Do you think you’re free? Ask yourself these questions
by Simon Black
I don’t come to the United States very often, and when I do there’s usually a pretty good reason. In this case, it’s because of the annual Atlas 400 meeting which kicks off today in New York. I get a ton of value out of the group, and for me it’s worth making these trips (you can find out more about Atlas here.)
Because my US visits are generally short and sporadically infrequent, I’m highly attuned to little changes; this is something like out-of-town relatives who notice how much a child has grown over a period of several months, whereas parents seldom notice the small, daily changes.
On the surface, it seems like a pleasant enough place. Underneath the facade of shopping malls and little league, though, there are clear signs of decay. Eroding economic opportunities, increased bureaucracy, emerging class warfare, police state conditions, deteriorating infrastructure, reduced quality in service, etc.
Again, these changes are more acutely felt when you’ve been gone for a while because you have fewer recent experiences to normalize the extremity of a new incident.
To give you an example, I have a friend who spent 15-years living overseas without once setting foot in the United States starting in 1990. The first time he came back was in 2005, having completely missed the slow, gradual security rollouts at US airports throughout the 1990s and 2000s.

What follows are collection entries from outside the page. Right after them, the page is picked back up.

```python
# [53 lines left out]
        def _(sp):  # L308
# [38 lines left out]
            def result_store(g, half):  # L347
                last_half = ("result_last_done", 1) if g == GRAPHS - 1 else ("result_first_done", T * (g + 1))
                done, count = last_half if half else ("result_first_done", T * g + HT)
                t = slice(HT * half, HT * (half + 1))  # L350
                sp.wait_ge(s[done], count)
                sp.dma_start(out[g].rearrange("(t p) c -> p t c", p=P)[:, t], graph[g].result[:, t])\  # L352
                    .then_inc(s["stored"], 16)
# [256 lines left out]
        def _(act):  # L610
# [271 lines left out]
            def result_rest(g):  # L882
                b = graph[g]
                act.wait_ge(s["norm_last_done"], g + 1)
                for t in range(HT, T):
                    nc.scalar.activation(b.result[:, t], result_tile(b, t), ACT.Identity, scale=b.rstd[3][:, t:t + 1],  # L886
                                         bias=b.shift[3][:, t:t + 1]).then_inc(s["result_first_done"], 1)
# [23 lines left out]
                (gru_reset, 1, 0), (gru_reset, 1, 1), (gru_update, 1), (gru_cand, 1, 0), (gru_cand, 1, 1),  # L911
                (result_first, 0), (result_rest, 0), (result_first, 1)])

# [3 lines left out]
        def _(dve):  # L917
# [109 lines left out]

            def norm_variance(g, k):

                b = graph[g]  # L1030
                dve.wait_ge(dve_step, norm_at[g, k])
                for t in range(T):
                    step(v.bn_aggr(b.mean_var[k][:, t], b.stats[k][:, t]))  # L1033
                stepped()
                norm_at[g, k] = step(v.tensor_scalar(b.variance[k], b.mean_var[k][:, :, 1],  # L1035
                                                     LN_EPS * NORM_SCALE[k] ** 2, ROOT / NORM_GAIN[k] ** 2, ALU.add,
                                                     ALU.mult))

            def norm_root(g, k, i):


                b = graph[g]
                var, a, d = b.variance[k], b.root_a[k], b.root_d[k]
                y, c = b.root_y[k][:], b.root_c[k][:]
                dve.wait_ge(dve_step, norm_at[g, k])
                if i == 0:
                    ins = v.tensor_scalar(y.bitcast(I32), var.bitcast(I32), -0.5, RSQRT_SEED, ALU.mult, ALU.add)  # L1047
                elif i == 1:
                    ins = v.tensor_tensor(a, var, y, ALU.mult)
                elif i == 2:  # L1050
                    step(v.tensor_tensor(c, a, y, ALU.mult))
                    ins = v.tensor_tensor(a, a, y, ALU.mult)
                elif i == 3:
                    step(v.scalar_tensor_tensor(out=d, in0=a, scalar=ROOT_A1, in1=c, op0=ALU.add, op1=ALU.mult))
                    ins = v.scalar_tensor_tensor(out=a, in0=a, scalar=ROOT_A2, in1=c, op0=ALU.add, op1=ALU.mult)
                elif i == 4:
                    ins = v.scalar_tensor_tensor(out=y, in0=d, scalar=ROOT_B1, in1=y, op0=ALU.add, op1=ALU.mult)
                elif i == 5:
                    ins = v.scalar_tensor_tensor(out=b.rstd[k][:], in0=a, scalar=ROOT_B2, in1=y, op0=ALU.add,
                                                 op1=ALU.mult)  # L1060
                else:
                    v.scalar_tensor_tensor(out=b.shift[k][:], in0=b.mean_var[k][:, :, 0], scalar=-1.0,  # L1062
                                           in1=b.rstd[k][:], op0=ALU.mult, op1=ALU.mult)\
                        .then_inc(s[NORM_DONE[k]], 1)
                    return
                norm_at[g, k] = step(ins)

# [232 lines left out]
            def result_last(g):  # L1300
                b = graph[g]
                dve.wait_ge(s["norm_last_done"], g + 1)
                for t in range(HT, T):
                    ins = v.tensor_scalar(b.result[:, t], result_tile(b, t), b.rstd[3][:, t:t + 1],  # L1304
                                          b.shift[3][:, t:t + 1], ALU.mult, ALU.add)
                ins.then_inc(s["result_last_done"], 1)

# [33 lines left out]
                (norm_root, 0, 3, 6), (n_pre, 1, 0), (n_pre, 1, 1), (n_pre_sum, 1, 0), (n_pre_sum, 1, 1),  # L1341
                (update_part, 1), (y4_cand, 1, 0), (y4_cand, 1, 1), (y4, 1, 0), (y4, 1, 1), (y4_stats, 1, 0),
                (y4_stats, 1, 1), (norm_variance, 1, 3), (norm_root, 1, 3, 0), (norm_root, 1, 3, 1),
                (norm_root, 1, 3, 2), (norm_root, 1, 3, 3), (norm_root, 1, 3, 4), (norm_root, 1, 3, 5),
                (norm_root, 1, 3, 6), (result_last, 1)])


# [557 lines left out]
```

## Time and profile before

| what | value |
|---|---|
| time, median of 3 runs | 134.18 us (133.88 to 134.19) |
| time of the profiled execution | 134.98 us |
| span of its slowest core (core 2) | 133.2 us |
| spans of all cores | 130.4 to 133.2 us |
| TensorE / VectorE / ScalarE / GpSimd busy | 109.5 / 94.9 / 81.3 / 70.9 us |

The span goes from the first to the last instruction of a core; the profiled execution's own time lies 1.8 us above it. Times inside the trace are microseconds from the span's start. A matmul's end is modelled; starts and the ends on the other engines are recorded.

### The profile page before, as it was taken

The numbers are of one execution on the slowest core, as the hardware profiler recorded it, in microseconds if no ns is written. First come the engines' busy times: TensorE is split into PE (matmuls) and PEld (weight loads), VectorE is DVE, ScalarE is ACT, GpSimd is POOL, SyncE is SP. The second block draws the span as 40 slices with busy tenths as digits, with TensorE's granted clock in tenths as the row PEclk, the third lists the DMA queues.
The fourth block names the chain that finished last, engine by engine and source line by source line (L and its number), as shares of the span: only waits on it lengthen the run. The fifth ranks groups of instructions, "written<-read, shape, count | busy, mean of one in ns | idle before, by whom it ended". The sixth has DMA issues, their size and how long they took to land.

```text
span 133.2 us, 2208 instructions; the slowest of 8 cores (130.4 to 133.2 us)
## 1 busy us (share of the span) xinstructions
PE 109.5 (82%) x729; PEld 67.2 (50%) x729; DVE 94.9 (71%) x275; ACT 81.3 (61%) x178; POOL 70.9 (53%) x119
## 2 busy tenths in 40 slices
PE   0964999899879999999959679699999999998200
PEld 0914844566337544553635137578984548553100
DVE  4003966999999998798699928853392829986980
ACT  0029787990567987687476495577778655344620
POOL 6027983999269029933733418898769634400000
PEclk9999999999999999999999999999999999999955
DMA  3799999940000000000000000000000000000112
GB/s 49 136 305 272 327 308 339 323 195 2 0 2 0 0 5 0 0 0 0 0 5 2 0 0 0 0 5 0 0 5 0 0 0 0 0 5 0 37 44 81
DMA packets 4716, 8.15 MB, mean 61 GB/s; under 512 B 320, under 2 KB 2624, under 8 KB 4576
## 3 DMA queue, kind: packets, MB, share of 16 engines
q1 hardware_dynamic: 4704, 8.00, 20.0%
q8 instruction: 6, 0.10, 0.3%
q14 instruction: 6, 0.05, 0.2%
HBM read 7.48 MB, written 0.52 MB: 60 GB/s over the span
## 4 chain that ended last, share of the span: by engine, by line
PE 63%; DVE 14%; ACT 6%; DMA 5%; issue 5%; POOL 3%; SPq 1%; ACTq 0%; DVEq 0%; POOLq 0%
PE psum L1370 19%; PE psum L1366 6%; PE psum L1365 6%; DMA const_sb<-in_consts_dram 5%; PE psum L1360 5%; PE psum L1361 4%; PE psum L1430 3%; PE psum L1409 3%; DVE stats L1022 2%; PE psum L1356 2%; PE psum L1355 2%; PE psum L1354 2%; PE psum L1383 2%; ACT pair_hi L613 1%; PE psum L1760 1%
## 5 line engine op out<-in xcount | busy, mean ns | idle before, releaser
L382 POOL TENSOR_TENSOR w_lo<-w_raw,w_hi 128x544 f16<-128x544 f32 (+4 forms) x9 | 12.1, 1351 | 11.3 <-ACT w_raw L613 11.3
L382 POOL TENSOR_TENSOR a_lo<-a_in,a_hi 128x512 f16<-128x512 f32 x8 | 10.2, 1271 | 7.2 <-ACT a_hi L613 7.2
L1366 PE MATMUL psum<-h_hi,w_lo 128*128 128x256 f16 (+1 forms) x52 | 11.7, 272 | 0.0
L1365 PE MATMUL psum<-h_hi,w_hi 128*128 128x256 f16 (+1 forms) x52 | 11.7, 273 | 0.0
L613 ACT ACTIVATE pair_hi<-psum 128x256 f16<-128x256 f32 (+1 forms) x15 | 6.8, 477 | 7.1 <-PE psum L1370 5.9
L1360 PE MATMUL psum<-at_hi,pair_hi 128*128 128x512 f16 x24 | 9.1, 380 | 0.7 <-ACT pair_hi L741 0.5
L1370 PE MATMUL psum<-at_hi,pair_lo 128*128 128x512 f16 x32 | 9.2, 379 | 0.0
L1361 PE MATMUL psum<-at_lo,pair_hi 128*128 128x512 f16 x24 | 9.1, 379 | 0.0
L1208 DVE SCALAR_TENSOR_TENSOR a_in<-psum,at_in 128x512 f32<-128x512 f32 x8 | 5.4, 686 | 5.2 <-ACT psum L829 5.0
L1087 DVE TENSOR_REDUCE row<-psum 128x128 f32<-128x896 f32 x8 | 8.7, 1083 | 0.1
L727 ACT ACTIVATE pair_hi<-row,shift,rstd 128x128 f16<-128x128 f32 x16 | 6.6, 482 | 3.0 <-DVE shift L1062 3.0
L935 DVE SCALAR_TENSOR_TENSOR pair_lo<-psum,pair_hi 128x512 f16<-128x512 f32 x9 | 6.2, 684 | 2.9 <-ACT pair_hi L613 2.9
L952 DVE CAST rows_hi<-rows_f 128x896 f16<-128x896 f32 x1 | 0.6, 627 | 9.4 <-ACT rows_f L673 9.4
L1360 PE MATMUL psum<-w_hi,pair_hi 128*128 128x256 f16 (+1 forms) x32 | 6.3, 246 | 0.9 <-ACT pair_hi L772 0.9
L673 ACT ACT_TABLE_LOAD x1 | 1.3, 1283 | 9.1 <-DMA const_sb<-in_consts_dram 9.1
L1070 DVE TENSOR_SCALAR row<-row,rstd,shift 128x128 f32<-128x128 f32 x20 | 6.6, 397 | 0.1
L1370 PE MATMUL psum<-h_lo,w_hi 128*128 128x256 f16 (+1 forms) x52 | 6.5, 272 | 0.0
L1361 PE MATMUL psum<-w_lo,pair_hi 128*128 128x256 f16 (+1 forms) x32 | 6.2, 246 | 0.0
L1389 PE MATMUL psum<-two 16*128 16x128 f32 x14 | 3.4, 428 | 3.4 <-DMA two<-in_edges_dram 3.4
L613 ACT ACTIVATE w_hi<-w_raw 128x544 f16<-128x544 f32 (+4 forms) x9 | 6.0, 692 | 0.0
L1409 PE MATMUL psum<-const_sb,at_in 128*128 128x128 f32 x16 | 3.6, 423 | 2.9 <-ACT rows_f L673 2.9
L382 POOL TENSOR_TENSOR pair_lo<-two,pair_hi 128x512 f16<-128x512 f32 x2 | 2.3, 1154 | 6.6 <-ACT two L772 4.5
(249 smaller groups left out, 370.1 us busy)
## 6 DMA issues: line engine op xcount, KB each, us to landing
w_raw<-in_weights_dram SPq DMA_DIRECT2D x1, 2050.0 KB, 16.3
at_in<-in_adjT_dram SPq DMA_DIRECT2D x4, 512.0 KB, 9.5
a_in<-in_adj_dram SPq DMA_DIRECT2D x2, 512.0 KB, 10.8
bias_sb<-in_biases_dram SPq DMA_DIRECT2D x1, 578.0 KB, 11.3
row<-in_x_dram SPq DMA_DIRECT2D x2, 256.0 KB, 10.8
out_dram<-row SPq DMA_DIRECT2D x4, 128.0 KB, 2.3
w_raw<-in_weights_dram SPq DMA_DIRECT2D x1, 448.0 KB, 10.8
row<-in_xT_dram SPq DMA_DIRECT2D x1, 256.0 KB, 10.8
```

You may remember long ago, they used to let anyone and everyone into the airport gate areas, you just had to go through a dinky metal detector. Friends and family could accompany you all the way to the gate and wish you well before your flight.
This was the America that my friend left in 1990. He came back to the post-9/11 dehumanization of airline passengers without having been slowly indoctrinated into the nationwide fear of boogeymen who live in caves, and the consequent security paranoia at airports.
When he got home, the first thing he did was head down to the US Embassy and find out how he could relinquish his citizenship. That’s when he discovered that he essentially had to ask permission and seek approval for what is clearly a very personal decision. He told me later, “I felt like a feudal serf…”
One of our readers, Roger from Sweden, recently wrote to us and echoed this point: “As long as someone else is the true owner of most of your so-called assets, you’re just a modern day serf, just possibly dressed up in fancier clothes with whiter teeth. The scheme is very clever because we provide much higher yield.”
He’s right, and if you doubt it, just ask yourself a few questions–
Do you really own your home? Stop paying property taxes and find out.
Do you really own the cash in your bank account? Offend any number of state or federal agencies and see how quickly it gets confiscated.
Do you really have the right to bear arms? Try buying several magazine-fed automatic weapons and see who comes knocking at your door.
Do you even have rights to your own kids? Spank them in public and see how quickly the state protective service agencies show up.
Certainly, such dystopian anecdotes are not just prevalent in one country. As reader Aryan recently wrote, “the nation state is still alive and well… even in a capitalist paradise like Hong Kong, there are rules and regulations which you MUST follow.”
This is true. It’s not like there is any freewheeling anarcho-capitalist paradise anywhere in the world where the pure market prevails and government does not exist.
Every country has some system of law, whether corrupt or transparent, and real freedom is when individuals have the right to choose… to opt in to their preferred system, not to be incarcerated by one simply by accident of birth.